ＬＬＣ−ＬｏｗまたはＬＬＣ−Ｈｉｇｈ腫瘍細胞（１０⁶）のいずれかをマウスの腹腔内に注入すると、１週間後、１０〜２０匹のマウスのそれぞれより、１〜２ｍｌの血液の混じった腹水が得られた。腸間腫瘍の幡種が見られた。次いでマウスを安楽死させた。心臓穿刺により血清を得た。対照として、正常の、腫瘍を宿さないマウスから血清を得た。血清と腹水は遠心分離により、細胞を除去し、上清をｂＦＧＦ（１ｎｇ／ｍｌ）で刺激されたウシ毛細血管内皮細胞刺激においてアッセイした（実施例８を参照）。双方のタイプの腫瘍から得た腹水は、７２時間後において対照に比較して、毛細血管内皮細胞の増殖を有意に刺激した（たとえば、１００％増殖）（図６）。反対に、低転移性マウスから得た血清は、内皮細胞増殖を阻害した（対照の７９％に抑制）。高転移の細胞系から得た血清は、２００％の刺激をした。
これらのデータは、低転移の細胞系の腹水には、アンジオスタチンを凌駕する優勢な内皮成長刺激因子が含まれること示す。この条件は、固形一次腫瘍に類似している。さらに、刺激活性に打ち消されているが、血清中にアンジオスタチン活性が現れている。このパターンは、固形一次腫瘍（ＬＬＣ−Ｌｏｗ）と同様である。高転移性の腫瘍（ＬＬＣ−Ｈｉｇｈ）から得た腹水は、また、優勢な内皮細胞刺激因子を含むが、血清中にアンジオスタチンは確認されない。
実施例１２
カラムクロマトグラフィーによる血清からのアンジオスタチンの分画と成長阻害画分のＳＤＳ−ＰＡＧＥによる分析
アンジオスタチンを精製するために、腫瘍を宿すマウスの血清をプールした。

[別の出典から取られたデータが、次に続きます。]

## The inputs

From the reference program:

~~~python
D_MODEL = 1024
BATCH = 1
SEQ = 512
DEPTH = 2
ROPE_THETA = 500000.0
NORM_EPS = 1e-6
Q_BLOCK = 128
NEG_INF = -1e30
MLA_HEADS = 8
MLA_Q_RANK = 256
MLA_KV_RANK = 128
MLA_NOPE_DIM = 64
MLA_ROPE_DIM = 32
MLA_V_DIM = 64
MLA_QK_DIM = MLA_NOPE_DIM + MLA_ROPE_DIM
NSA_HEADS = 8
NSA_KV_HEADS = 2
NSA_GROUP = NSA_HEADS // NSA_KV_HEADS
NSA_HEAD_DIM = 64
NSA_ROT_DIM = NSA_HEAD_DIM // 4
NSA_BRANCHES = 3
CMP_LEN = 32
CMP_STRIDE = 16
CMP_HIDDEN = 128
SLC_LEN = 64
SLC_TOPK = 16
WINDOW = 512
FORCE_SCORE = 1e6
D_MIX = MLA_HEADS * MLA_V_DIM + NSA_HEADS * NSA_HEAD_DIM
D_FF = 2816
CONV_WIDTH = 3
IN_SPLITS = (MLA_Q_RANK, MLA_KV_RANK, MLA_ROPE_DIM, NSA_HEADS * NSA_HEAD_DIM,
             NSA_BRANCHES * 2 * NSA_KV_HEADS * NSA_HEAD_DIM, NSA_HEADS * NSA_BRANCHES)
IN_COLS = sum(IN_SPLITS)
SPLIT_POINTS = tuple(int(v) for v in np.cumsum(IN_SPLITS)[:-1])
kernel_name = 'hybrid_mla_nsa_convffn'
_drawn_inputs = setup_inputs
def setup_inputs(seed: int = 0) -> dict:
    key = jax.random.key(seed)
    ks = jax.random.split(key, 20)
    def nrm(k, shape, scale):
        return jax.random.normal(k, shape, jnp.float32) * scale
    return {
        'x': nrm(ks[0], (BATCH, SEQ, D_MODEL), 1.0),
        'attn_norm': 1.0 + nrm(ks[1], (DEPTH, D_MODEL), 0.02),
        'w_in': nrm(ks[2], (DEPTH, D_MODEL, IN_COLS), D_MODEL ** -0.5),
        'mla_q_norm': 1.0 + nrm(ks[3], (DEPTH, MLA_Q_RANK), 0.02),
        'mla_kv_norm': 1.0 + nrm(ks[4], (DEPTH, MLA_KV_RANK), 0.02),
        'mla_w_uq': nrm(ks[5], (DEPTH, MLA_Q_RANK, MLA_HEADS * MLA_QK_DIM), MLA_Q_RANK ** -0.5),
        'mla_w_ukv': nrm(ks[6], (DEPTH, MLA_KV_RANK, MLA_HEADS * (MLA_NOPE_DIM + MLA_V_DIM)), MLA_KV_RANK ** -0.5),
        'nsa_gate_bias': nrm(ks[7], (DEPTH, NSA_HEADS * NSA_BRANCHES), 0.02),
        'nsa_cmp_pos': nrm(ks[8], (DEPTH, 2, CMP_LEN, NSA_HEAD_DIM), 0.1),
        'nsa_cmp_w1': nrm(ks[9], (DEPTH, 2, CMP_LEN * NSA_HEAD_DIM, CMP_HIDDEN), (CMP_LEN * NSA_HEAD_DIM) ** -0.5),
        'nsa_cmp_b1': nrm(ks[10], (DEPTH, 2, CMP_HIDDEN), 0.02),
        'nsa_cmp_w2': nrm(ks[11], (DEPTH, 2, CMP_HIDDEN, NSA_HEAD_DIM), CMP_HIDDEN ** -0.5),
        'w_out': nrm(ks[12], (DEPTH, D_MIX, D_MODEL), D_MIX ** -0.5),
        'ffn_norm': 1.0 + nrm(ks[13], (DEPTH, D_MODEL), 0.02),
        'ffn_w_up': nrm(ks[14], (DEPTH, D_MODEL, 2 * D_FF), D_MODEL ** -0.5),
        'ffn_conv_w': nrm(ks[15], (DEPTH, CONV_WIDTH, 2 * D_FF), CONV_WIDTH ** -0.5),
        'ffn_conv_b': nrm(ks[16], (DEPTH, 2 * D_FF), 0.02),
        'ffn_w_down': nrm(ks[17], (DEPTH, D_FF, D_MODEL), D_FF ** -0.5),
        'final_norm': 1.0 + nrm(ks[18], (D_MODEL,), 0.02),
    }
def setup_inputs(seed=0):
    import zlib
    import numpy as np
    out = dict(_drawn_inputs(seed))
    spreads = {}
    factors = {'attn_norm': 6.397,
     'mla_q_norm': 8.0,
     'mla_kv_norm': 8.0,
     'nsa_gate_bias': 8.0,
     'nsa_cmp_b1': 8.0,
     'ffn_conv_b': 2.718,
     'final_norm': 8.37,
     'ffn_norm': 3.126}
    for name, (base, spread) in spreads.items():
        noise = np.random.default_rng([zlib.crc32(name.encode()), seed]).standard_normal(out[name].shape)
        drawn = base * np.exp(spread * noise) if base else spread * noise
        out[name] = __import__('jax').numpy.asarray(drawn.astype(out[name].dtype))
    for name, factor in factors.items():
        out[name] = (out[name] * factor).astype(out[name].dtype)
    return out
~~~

上記のインビトロ阻害因子活性アッセイにより検定された阻害活性を、ヘパリン−セファロース、バイオゲルＡ０．５ｍｍアガロースゲル、および数サイクルのＣ４逆相高速液体クロマトグラフィー（ＨＰＬＣ）を使用して、連続的にクロマトグラフ化した。内皮阻害活性を有するＨＰＬＣ画分のＳＤＳ−ＰＡＧＥは、見かけ上還元された３８，０００ダルトンの分子量の明確なバンドを示し、これは約２Ｘ１０⁷の比活性にまで、およそ１００万倍（表３参照）精製された。精製の各段階で、プールされた画分を、既知の内皮阻害物質存在について特異的な抗体を使用して検査した。粗製または精製画分中に、血小板因子第４因子、トロンボスポジンまたは腫瘍増殖因子β（ＴＧＦβ）は検出されなかった。

実施例１３
カラムクロマトグラフィーによる尿からのアンジオスタチンの分画と成長阻害画分のＳＤＳ−ＰＡＧＥによる分析
血清からの内皮細胞阻害物質の精製は、各マウス得られる少量の血清または、血清中の大量のタンパク質により、妨害される。

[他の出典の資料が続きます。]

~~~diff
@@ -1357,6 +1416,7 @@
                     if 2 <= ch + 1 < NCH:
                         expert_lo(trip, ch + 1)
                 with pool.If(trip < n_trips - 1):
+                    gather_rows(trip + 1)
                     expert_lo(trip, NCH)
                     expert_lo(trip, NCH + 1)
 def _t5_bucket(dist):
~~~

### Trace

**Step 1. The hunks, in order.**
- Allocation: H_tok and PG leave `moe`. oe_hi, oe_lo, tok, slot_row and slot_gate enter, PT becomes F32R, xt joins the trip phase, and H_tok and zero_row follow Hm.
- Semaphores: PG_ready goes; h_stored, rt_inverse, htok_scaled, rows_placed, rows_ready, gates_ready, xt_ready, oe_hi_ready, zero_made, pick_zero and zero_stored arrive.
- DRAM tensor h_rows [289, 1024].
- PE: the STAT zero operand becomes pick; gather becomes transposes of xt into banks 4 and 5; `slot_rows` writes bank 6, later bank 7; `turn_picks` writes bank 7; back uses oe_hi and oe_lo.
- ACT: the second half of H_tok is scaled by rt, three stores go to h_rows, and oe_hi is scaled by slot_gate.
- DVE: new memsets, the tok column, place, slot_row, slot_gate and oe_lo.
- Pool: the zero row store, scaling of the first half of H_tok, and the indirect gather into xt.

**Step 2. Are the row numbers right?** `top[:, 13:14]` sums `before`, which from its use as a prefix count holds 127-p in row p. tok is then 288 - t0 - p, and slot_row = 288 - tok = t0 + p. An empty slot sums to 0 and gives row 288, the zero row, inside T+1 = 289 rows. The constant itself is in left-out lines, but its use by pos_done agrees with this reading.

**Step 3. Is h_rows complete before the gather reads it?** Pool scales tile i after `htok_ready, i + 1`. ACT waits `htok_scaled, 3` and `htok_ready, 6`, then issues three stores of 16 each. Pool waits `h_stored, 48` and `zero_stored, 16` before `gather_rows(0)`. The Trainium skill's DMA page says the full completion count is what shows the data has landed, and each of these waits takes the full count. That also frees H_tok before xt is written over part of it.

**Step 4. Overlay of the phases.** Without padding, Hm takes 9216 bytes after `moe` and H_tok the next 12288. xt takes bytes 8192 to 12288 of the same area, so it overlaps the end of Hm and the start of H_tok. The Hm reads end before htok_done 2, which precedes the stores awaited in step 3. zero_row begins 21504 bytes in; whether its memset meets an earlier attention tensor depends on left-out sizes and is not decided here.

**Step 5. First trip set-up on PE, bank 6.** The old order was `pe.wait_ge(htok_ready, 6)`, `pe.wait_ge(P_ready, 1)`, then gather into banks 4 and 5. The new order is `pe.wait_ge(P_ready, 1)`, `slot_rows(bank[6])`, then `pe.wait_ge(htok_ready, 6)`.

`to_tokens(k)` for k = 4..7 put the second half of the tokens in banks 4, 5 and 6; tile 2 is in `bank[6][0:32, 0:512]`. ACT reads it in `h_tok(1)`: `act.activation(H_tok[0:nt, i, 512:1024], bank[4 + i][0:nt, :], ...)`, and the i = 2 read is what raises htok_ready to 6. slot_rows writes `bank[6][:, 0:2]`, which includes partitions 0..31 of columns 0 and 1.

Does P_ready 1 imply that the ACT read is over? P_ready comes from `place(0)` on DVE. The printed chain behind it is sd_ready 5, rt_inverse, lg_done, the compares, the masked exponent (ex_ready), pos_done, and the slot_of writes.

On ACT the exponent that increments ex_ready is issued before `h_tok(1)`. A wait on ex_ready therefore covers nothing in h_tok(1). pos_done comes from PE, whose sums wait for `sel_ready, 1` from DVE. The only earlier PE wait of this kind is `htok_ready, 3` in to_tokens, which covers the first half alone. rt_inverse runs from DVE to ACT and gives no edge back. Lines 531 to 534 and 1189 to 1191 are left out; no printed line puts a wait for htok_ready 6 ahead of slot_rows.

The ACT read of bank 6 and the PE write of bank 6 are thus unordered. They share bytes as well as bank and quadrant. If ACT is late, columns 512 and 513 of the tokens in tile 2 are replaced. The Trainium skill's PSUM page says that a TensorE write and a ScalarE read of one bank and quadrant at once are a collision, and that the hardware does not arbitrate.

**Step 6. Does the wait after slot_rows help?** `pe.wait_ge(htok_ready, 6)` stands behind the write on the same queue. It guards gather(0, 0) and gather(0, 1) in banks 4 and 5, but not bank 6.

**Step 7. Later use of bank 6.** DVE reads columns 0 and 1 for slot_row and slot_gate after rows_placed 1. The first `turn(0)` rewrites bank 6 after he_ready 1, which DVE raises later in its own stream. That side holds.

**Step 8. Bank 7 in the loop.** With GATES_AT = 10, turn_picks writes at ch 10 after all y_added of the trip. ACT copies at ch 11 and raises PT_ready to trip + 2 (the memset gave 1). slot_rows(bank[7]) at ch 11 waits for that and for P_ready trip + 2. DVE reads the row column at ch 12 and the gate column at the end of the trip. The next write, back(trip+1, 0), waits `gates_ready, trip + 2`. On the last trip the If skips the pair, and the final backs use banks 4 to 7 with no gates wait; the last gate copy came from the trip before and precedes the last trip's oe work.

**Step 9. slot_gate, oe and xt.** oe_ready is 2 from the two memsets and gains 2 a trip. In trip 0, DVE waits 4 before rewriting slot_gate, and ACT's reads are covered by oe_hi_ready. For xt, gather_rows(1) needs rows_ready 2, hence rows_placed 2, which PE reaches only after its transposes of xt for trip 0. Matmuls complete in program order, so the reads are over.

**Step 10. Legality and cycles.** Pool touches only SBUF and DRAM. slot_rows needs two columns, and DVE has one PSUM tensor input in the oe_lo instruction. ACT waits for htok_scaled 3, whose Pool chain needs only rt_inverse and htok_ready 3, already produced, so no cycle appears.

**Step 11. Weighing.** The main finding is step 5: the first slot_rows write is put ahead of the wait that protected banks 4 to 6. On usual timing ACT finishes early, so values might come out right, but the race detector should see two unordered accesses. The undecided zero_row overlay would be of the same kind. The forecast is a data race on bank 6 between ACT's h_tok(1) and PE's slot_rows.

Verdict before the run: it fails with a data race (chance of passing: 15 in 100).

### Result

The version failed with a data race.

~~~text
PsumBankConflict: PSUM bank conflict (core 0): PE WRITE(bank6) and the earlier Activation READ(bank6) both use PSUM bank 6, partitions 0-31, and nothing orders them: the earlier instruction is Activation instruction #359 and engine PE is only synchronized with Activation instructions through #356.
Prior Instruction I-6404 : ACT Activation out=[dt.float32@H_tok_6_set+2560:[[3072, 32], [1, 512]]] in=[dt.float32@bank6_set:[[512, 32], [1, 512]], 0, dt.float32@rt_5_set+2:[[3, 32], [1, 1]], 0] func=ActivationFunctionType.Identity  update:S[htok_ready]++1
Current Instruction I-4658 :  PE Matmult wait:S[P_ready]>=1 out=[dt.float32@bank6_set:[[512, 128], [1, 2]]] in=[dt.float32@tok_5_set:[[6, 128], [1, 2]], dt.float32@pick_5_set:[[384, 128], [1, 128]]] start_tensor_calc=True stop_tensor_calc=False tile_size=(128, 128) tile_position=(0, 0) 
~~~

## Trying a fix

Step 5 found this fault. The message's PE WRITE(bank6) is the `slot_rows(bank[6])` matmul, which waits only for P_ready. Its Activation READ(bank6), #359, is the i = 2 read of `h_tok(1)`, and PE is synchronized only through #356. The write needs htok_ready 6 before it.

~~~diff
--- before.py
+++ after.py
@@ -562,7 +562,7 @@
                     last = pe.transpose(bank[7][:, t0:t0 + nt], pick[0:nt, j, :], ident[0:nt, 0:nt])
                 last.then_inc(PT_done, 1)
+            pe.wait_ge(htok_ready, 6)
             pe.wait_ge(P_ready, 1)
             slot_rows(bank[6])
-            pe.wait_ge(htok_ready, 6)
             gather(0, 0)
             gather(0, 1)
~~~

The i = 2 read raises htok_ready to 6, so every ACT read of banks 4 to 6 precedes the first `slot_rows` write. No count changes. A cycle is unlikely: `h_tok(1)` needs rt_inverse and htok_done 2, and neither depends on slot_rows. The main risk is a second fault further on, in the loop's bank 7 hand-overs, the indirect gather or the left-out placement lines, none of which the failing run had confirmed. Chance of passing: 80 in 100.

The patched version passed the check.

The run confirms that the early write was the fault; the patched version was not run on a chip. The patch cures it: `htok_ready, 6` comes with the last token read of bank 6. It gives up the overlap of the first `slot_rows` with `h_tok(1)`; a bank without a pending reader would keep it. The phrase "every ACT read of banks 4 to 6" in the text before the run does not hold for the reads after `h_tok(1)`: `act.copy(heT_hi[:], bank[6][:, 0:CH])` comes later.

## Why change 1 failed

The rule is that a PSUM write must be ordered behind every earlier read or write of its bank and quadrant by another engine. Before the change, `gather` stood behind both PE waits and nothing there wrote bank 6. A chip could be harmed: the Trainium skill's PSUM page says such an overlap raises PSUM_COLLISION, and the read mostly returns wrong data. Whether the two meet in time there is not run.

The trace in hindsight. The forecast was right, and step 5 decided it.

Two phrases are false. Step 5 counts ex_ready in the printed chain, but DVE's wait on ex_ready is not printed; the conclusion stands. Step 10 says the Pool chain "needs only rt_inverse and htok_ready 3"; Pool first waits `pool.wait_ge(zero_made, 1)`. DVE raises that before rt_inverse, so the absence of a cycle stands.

腫瘍を宿すマウスから得た尿が分析され、これに、腫瘍を持たないマウスおよびＬＬＣ−Ｈｉｇｈ腫瘍を宿すマウスの尿中には存在しない内皮細胞増殖の阻害物質が含有されることが判明した。この内皮細胞阻害活性の精製は、血清の精製に使用されたと同じ方法で行われた（上記参照）（図７）。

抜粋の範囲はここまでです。